Collected data
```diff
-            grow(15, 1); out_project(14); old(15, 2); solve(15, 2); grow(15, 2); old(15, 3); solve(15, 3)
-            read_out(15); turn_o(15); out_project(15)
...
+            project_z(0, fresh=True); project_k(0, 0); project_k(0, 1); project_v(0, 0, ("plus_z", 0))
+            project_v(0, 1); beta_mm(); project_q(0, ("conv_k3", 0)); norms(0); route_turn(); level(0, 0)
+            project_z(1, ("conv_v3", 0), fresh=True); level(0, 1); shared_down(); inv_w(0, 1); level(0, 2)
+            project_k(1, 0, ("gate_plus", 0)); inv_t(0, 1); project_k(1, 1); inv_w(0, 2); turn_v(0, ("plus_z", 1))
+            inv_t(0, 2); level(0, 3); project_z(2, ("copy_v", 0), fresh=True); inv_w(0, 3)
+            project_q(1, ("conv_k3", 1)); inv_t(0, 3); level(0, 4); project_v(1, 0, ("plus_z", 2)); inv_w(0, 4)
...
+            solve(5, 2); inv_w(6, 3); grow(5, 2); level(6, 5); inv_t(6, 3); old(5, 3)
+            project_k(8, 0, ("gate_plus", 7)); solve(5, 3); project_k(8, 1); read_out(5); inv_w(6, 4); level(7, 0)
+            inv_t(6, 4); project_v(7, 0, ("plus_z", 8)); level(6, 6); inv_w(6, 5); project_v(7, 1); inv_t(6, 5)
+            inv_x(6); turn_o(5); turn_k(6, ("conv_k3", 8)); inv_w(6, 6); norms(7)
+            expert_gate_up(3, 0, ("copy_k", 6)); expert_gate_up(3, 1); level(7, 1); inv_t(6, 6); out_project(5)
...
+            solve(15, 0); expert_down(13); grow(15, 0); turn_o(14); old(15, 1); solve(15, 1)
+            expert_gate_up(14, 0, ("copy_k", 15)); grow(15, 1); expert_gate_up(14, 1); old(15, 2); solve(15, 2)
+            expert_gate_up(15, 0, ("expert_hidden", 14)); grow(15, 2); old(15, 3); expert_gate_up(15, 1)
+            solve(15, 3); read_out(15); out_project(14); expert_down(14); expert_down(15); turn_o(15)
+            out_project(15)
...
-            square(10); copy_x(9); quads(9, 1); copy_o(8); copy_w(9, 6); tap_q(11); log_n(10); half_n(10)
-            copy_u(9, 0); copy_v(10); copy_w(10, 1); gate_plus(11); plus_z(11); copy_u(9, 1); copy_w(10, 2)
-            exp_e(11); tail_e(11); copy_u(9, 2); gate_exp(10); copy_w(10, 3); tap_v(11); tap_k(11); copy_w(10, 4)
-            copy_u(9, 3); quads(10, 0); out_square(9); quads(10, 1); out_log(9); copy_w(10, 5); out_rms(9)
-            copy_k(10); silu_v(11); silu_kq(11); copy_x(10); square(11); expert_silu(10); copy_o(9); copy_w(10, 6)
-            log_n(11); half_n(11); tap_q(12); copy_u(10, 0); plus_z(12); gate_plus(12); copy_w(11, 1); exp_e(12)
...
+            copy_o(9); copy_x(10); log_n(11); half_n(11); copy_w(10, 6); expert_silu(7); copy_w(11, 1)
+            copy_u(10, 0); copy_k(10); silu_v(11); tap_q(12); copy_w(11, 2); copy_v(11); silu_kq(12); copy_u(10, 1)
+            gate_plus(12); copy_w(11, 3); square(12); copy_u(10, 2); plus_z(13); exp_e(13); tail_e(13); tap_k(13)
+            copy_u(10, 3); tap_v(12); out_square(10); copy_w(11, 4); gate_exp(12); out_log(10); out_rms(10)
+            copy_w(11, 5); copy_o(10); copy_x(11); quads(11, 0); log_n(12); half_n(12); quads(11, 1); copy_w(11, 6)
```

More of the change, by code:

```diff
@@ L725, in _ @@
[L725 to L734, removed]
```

TASK INSTRUCTIONS: The records above are to be printed in full, exactly as they appear.

REPLY:
```diff
-            grow(15, 1); out_project(14); old(15, 2); solve(15, 2); grow(15, 2); old(15, 3); solve(15, 3)
-            read_out(15); turn_o(15); out_project(15)
...
+            project_z(0, fresh=True); project_k(0, 0); project_k(0, 1); project_v(0, 0, ("plus_z", 0))
+            project_v(0, 1); beta_mm(); project_q(0, ("conv_k3", 0)); norms(0); route_turn(); level(0, 0)
+            project_z(1, ("conv_v3", 0), fresh=True); level(0, 1); shared_down(); inv_w(0, 1); level(0, 2)
+            project_k(1, 0, ("gate_plus", 0)); inv_t(0, 1); project_k(1, 1); inv_w(0, 2); turn_v(0, ("plus_z", 1))
+            inv_t(0, 2); level(0, 3); project_z(2, ("copy_v", 0), fresh=True); inv_w(0, 3)
+            project_q(1, ("conv_k3", 1)); inv_t(0, 3); level(0, 4); project_v(1, 0, ("plus_z", 2)); inv_w(0, 4)
...
+            solve(5, 2); inv_w(6, 3); grow(5, 2); level(6, 5); inv_t(6, 3); old(5, 3)
+            project_k(8, 0, ("gate_plus", 7)); solve(5, 3); project_k(8, 1); read_out(5); inv_w(6, 4); level(7, 0)
+            inv_t(6, 4); project_v(7, 0, ("plus_z", 8)); level(6, 6); inv_w(6, 5); project_v(7, 1); inv_t(6, 5)
+            inv_x(6); turn_o(5); turn_k(6, ("conv_k3", 8)); inv_w(6, 6); norms(7)
+            expert_gate_up(3, 0, ("copy_k", 6)); expert_gate_up(3, 1); level(7, 1); inv_t(6, 6); out_project(5)
...
+            solve(15, 0); expert_down(13); grow(15, 0); turn_o(14); old(15, 1); solve(15, 1)
+            expert_gate_up(14, 0, ("copy_k", 15)); grow(15, 1); expert_gate_up(14, 1); old(15, 2); solve(15, 2)
+            expert_gate_up(15, 0, ("expert_hidden", 14)); grow(15, 2); old(15, 3); expert_gate_up(15, 1)
+            solve(15, 3); read_out(15); out_project(14); expert_down(14); expert_down(15); turn_o(15)
+            out_project(15)
...
-            square(10); copy_x(9); quads(9, 1); copy_o(8); copy_w(9, 6); tap_q(11); log_n(10); half_n(10)
-            copy_u(9, 0); copy_v(10); copy_w(10, 1); gate_plus(11); plus_z(11); copy_u(9, 1); copy_w(10, 2)
-            exp_e(11); tail_e(11); copy_u(9, 2); gate_exp(10); copy_w(10, 3); tap_v(11); tap_k(11); copy_w(10, 4)
-            copy_u(9, 3); quads(10, 0); out_square(9); quads(10, 1); out_log(9); copy_w(10, 5); out_rms(9)
-            copy_k(10); silu_v(11); silu_kq(11); copy_x(10); square(11); expert_silu(10); copy_o(9); copy_w(10, 6)
-            log_n(11); half_n(11); tap_q(12); copy_u(10, 0); plus_z(12); gate_plus(12); copy_w(11, 1); exp_e(12)
...
+            copy_o(9); copy_x(10); log_n(11); half_n(11); copy_w(10, 6); expert_silu(7); copy_w(11, 1)
+            copy_u(10, 0); copy_k(10); silu_v(11); tap_q(12); copy_w(11, 2); copy_v(11); silu_kq(12); copy_u(10, 1)
+            gate_plus(12); copy_w(11, 3); square(12); copy_u(10, 2); plus_z(13); exp_e(13); tail_e(13); tap_k(13)
+            copy_u(10, 3); tap_v(12); out_square(10); copy_w(11, 4); gate_exp(12); out_log(10); out_rms(10)
+            copy_w(11, 5); copy_o(10); copy_x(11); quads(11, 0); log_n(12); half_n(12); quads(11, 1); copy_w(11, 6)
```

More of the change, by code:

```diff
@@ L725, in _ @@
[L725 to L734, removed]
```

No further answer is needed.